Other short names like 'CST' are not recommended to use because they can be ambiguous.
read/write
primitivesAsString false Infers all primitive values as a string type. read
prefersDecimal false Infers all floating-point values as a decimal type. If the values do not fit in decimal, then it infers them as doubles. read
allowComments false Ignores Java/C++ style comment in JSON records. read
allowUnquotedFieldNames false Allows unquoted JSON field names. read
allowSingleQuotes true Allows single quotes in addition to double quotes. read
allowNumericLeadingZero false Allows leading zeros in numbers (e.g. 00012). read
allowBackslashEscapingAnyCharacter false Allows accepting quoting of all character using backslash quoting mechanism. read
mode PERMISSIVE Allows a mode for dealing with corrupt records during parsing.
  • PERMISSIVE: when it meets a corrupted record, puts the malformed string into a field configured by columnNameOfCorruptRecord, and sets malformed fields to null. To keep corrupt records, an user can set a string type field named columnNameOfCorruptRecord in an user-defined schema. If a schema does not have the field, it drops corrupt records during parsing. When inferring a schema, it implicitly adds a columnNameOfCorruptRecord field in an output schema.
  • DROPMALFORMED: ignores the whole corrupted records. This mode is unsupported in the JSON built-in functions.

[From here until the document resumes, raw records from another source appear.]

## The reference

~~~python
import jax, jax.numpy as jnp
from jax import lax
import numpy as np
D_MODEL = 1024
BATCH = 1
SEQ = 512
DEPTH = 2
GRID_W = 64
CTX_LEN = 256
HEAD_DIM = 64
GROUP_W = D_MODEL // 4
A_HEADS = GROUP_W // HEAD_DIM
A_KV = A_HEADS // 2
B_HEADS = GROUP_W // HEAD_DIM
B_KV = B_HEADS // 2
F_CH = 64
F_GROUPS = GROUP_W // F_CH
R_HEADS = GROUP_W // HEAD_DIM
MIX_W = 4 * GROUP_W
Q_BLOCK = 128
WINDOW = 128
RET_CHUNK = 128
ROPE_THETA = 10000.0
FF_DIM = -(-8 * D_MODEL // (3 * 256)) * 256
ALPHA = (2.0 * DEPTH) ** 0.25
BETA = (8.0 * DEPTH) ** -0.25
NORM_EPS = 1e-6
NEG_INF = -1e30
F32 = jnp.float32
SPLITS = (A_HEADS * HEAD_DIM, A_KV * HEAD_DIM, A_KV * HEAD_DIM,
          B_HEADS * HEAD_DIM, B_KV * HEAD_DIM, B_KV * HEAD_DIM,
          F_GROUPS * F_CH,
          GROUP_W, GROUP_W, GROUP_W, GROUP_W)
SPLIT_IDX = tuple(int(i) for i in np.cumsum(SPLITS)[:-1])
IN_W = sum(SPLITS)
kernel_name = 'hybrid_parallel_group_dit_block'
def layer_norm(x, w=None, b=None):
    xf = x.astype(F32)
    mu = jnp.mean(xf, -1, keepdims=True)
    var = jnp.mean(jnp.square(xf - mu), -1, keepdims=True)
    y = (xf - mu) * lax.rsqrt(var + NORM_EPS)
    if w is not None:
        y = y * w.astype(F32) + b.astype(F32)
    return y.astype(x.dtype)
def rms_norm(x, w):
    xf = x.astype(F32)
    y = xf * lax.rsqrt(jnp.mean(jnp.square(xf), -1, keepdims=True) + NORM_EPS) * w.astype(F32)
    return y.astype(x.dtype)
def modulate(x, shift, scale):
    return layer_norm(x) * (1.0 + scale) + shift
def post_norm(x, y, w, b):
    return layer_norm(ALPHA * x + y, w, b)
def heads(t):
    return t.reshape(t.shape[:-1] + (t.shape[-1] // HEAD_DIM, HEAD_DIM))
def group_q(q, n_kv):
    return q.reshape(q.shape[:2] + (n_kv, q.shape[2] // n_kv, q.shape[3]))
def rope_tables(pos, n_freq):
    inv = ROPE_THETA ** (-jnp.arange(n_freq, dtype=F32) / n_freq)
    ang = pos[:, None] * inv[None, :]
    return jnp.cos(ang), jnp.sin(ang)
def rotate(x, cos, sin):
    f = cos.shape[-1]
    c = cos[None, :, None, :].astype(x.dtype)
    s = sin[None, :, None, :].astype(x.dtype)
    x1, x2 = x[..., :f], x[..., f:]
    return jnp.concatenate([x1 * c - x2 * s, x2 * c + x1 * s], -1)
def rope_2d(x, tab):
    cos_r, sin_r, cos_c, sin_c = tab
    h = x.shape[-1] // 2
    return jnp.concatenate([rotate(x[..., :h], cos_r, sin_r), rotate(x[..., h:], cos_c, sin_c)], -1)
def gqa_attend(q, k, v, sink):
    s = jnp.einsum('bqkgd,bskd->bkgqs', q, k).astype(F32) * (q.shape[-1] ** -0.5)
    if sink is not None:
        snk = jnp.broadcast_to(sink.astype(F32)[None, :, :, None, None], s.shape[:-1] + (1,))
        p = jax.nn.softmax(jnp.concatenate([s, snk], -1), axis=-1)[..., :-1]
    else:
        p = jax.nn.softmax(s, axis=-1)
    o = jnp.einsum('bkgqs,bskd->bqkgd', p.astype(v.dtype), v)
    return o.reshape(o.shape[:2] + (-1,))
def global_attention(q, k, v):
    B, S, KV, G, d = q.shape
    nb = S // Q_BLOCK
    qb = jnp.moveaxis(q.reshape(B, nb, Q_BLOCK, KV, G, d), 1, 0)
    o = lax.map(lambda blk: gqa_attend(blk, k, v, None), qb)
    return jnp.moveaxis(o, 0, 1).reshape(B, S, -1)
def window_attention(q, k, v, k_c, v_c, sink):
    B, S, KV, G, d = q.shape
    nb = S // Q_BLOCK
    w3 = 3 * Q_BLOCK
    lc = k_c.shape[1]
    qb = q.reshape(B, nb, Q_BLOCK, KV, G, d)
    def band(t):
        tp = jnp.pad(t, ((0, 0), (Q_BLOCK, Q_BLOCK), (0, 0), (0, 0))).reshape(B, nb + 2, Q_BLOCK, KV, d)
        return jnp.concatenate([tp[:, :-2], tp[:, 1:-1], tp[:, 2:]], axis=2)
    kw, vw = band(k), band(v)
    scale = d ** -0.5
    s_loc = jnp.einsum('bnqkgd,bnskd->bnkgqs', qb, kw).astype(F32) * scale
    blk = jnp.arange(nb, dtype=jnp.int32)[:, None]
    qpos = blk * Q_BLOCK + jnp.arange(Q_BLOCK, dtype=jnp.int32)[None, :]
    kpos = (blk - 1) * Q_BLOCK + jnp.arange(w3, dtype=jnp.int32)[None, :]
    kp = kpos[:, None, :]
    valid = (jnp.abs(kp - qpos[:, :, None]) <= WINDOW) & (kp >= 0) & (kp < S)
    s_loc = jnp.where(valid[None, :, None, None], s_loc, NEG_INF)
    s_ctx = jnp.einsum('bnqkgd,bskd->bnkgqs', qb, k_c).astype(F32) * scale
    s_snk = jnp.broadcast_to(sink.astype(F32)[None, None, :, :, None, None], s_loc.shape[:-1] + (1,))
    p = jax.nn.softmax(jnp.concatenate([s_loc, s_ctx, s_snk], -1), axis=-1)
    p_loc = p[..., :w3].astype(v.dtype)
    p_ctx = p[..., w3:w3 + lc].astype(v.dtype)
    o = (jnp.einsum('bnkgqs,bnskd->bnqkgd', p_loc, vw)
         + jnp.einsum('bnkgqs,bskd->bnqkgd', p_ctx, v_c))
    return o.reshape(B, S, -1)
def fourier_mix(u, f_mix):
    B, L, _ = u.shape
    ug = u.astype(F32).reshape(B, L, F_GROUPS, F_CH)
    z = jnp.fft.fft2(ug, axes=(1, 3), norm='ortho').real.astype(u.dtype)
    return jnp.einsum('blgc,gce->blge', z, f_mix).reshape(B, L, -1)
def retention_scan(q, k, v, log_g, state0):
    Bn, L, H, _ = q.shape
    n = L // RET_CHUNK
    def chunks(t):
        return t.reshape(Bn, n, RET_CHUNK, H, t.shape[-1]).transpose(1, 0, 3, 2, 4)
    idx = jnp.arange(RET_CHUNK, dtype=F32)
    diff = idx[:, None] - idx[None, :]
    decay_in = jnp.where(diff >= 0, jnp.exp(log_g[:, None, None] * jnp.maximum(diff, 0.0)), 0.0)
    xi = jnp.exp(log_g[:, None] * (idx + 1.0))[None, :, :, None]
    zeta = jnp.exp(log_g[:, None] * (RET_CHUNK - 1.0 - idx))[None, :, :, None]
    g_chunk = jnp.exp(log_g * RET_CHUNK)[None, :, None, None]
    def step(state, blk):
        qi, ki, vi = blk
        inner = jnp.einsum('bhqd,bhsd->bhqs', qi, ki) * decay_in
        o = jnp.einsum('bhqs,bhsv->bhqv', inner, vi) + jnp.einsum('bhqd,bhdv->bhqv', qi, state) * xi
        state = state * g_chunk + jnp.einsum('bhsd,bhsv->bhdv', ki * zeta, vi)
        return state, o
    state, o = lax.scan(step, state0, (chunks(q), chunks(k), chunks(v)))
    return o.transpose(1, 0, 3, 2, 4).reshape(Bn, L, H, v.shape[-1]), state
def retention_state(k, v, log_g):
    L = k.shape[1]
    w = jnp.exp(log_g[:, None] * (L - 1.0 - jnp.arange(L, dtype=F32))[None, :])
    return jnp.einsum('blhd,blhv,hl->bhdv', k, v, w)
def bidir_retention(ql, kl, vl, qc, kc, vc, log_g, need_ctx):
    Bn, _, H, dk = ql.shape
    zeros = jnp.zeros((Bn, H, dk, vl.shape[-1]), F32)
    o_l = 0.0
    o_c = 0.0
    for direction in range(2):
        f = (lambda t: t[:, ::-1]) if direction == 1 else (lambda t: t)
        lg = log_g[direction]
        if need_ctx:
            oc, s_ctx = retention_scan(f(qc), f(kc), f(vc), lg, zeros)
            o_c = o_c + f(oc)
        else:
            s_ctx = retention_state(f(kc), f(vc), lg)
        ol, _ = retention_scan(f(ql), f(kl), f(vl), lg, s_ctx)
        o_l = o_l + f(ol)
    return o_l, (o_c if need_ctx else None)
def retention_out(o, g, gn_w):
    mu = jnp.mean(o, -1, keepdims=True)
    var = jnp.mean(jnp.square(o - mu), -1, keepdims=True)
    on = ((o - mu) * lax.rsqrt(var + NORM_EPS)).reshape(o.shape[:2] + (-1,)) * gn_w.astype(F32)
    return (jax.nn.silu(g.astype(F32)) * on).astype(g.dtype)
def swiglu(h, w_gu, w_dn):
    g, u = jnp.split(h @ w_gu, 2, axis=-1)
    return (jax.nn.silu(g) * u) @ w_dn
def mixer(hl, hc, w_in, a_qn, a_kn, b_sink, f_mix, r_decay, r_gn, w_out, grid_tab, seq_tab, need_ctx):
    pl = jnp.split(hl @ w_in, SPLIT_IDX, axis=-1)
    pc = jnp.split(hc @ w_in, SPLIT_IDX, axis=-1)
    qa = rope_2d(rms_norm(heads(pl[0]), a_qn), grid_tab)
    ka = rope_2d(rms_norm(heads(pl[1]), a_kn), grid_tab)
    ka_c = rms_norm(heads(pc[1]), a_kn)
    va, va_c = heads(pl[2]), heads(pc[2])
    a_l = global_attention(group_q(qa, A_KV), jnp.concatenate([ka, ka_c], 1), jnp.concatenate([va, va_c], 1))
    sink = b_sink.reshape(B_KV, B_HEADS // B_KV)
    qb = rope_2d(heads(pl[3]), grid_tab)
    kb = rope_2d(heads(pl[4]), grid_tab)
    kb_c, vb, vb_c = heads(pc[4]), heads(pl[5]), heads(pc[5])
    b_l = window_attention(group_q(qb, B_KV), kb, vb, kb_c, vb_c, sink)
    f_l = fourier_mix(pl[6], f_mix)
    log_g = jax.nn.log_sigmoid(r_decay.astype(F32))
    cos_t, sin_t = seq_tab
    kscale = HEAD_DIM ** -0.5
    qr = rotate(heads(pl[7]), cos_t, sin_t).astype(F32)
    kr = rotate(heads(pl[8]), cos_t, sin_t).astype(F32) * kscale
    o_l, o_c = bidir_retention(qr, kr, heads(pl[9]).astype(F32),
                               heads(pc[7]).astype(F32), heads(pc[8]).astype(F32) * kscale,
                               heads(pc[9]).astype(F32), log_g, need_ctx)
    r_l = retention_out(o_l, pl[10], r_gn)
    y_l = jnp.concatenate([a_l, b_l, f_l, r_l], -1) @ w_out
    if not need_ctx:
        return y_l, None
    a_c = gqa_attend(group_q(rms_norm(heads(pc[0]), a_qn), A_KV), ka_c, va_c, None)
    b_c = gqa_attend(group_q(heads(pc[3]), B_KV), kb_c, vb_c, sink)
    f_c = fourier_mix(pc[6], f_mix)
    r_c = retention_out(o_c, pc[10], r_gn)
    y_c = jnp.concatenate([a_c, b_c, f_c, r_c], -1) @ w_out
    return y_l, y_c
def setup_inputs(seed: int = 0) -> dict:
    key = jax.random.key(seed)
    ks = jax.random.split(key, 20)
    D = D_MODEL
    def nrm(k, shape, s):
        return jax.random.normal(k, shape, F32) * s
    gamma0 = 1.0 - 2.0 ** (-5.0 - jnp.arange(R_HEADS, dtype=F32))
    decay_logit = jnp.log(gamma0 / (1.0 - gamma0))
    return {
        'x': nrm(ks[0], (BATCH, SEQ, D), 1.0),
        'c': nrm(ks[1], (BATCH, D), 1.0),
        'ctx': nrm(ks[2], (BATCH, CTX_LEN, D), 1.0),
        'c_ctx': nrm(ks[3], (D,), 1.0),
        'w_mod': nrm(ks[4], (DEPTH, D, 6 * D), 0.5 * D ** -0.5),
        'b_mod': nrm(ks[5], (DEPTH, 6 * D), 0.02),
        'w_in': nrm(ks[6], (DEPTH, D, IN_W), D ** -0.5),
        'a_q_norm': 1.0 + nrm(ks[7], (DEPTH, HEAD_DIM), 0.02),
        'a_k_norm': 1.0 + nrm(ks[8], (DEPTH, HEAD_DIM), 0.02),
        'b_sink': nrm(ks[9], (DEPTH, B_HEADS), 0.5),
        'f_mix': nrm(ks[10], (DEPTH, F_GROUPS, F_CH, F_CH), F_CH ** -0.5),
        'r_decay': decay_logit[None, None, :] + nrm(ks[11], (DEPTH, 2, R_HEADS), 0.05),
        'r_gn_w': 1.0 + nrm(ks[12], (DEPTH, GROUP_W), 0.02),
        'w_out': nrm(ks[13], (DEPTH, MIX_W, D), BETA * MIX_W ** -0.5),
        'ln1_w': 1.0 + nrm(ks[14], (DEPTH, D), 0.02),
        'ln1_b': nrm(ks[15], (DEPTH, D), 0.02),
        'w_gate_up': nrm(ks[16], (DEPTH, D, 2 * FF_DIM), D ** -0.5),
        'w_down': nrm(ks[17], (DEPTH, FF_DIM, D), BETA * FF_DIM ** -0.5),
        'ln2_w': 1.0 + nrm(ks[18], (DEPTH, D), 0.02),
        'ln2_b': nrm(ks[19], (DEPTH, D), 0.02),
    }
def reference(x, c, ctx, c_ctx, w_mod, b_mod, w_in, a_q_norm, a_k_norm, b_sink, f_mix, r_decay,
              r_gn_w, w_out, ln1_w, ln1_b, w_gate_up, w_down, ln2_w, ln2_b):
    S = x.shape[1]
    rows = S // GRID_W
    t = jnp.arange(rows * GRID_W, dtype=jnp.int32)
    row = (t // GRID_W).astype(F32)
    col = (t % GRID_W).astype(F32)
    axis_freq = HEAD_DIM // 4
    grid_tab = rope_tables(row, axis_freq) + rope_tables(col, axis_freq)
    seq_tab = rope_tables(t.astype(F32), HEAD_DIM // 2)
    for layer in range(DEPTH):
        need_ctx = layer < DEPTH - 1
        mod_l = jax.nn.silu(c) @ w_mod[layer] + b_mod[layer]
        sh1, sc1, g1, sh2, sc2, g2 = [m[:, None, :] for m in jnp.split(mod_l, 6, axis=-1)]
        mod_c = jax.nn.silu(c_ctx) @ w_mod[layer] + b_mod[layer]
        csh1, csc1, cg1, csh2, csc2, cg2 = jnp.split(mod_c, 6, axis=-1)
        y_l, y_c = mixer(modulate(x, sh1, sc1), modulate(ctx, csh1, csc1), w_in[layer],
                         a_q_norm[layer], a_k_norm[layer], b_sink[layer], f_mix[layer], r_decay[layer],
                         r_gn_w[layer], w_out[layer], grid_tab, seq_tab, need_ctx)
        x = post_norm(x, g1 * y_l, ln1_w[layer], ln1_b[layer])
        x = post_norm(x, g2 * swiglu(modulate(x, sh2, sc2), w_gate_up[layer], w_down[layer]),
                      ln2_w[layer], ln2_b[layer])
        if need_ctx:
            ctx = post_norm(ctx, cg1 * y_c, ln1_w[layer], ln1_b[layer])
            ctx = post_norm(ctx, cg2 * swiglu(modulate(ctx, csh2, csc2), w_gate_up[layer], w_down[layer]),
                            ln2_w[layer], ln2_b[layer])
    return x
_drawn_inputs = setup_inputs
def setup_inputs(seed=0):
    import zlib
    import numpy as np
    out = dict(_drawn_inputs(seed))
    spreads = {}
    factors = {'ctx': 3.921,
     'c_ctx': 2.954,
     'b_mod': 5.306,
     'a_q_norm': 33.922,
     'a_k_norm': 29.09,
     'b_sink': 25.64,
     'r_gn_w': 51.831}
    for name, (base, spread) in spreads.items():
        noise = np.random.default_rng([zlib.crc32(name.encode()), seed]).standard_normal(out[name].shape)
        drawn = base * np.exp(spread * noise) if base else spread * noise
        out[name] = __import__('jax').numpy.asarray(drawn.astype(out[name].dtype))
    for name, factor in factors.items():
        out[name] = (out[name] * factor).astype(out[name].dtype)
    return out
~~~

  • FAILFAST: throws an exception when it meets corrupted records.
read
columnNameOfCorruptRecord (value of spark.sql.columnNameOfCorruptRecord configuration) Allows renaming the new field having malformed string created by PERMISSIVE mode. This overrides spark.sql.columnNameOfCorruptRecord. read
dateFormat yyyy-MM-dd Sets the string that indicates a date format. Custom date formats follow the formats at datetime pattern. This applies to date type. read/write
timestampFormat yyyy-MM-dd'T'HH:mm:ss[.SSS][XXX] Sets the string that indicates a timestamp format. Custom date formats follow the formats at datetime pattern. This applies to timestamp type. read/write
timestampNTZFormat yyyy-MM-dd'T'HH:mm:ss[.SSS] Sets the string that indicates a timestamp without timezone format. Custom date formats follow the formats at Datetime Patterns. This applies to timestamp without timezone type, note that zone-offset and time-zone components are not supported when writing or reading this data type. read/write
multiLine false Parse one record, which may span multiple lines, per file. JSON built-in functions ignore this option. read
allowUnquotedControlChars false Allows JSON Strings to contain unquoted control characters (ASCII characters with value less than 32, including tab and line feed characters) or not. read
encoding Detected automatically when multiLine is set to true (for reading), UTF-8 (for writing) For reading, allows to forcibly set one of standard basic or extended encoding for the JSON files. For example UTF-16BE, UTF-32LE. For writing, Specifies encoding (charset) of saved json files. JSON built-in functions ignore this option. read/write
lineSep \r, \r\n, \n (for reading), \n (for writing) Defines the line separator that should be used for parsing. JSON built-in functions ignore this option. read/write
samplingRatio 1.0 Defines fraction of input JSON objects used for schema inferring. read
dropFieldIfAllNull false Whether to ignore column of all null values or empty array/struct during schema inference. read
locale en-US Sets a locale as language tag in IETF BCP 47 format. For instance, locale is used while parsing dates and timestamps. read
allowNonNumericNumbers true Allows JSON parser to recognize set of “Not-a-Number” (NaN) tokens as legal floating number values.
  • +INF: for positive infinity, as well as alias of +Infinity and Infinity.
  • -INF: for negative infinity, alias -Infinity.
  • NaN: for other not-a-numbers, like result of division by zero.
read
compression (none) Compression codec to use when saving to file. This can be one of the known case-insensitive shorten names (none, bzip2, gzip, lz4, snappy and deflate). JSON built-in functions ignore this option. write
ignoreNullFields (value of spark.sql.jsonGenerator.ignoreNullFields configuration) Whether to ignore null fields when generating JSON objects. write

Other generic options can be found in Generic File Source Options.